Catacomb in Rome, Italy

The Catacombs of Domitilla are an underground Christian cemetery named after the Domitilla family that had initially ordered them to be dug. Located in Rome, Italy, are the human-made subterranean passageways used for cemeteries and religious practice. They are among the largest catacombs in Rome, spreading out 17 km, largely along the ancient Via Ardeatine, laid out on four levels, and housing approximately 15,000 bodies underground. The Catacombs of Domitilla are the only catacombs in Rome that have an underground basilica and are one of only five Roman catacombs open to the public. Constructed during the second and third centuries, this labyrinth of underground passages contains frescoes and a wealth of Christian iconography while also presenting masterful engineering skills and innovative architectural techniques.

== Early history ==
Consisting of a variably soft stone called tufa, a form of limestone that is porous, the terrain around Rome was well-suited for building catacombs. The volcanic nature of the earth made it easy to dig into the ground to create galleries and to expand existing hypogea.
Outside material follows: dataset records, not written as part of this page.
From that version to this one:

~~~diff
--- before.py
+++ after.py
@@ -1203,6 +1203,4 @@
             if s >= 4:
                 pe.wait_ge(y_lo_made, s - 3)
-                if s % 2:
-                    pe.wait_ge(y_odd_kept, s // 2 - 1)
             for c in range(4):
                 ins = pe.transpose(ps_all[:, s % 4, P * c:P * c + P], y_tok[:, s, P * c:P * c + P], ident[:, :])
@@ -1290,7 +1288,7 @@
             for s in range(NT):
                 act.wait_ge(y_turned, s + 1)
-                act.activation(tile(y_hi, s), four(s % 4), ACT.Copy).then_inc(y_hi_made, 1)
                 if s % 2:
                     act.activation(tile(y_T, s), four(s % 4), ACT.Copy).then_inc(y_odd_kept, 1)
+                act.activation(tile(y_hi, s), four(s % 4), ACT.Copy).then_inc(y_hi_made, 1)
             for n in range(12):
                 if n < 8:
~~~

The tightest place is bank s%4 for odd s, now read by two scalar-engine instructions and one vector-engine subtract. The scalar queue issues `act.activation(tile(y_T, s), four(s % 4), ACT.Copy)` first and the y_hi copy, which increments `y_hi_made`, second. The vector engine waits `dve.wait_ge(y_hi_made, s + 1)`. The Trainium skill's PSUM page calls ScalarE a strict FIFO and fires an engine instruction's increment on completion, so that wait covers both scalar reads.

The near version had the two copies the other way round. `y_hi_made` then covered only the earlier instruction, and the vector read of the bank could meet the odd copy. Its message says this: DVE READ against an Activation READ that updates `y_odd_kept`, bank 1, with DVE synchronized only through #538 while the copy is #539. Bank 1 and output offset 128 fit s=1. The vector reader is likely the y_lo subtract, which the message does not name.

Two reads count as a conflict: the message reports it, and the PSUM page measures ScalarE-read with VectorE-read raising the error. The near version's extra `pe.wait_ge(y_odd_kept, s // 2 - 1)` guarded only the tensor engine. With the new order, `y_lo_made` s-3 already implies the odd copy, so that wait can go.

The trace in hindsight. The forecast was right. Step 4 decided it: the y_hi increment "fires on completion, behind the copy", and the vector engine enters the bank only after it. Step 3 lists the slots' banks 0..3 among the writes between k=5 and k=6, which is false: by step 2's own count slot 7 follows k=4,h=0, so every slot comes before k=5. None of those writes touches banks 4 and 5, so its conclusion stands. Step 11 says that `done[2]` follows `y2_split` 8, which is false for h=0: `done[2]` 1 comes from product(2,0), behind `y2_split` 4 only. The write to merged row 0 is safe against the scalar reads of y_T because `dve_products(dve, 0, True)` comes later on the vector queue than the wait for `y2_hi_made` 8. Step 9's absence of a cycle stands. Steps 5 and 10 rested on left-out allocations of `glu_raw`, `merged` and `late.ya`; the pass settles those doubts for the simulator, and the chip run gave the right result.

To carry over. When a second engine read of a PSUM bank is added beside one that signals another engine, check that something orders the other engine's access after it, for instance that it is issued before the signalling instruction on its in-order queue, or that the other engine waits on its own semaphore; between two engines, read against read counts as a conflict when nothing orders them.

Built on property owned by Flavia Domitilla, the imperial family of Vespasian, the catacombs are among the oldest and largest in Rome. From the nuclei to the composition of the great subterranean necropolises, the stages and developments of Christianity can be traced.

Developed between the second and third centuries, this underground cemetery consists of three main regions. The first region includes the Cubicle of Ampliato, which belonged to a family of imperial freedmen who had dug the hypogeum; this vast environment is separated into two sections by an arch used to support a landslide vault. The decoration on the cubicle was redecorated one on top of another with each family member being placed within it. The second region contains the Flavi Aureli, whose entrance staircase would eventually be destroyed by the construction of the basilica during the fourth century. The Flavi Aureli is a double cubicle that houses an inscription mentioning a "Happy Annio" and intact tombs. The third region includes the lavish hypogeum of the Flavi and another area containing a group of martyrs.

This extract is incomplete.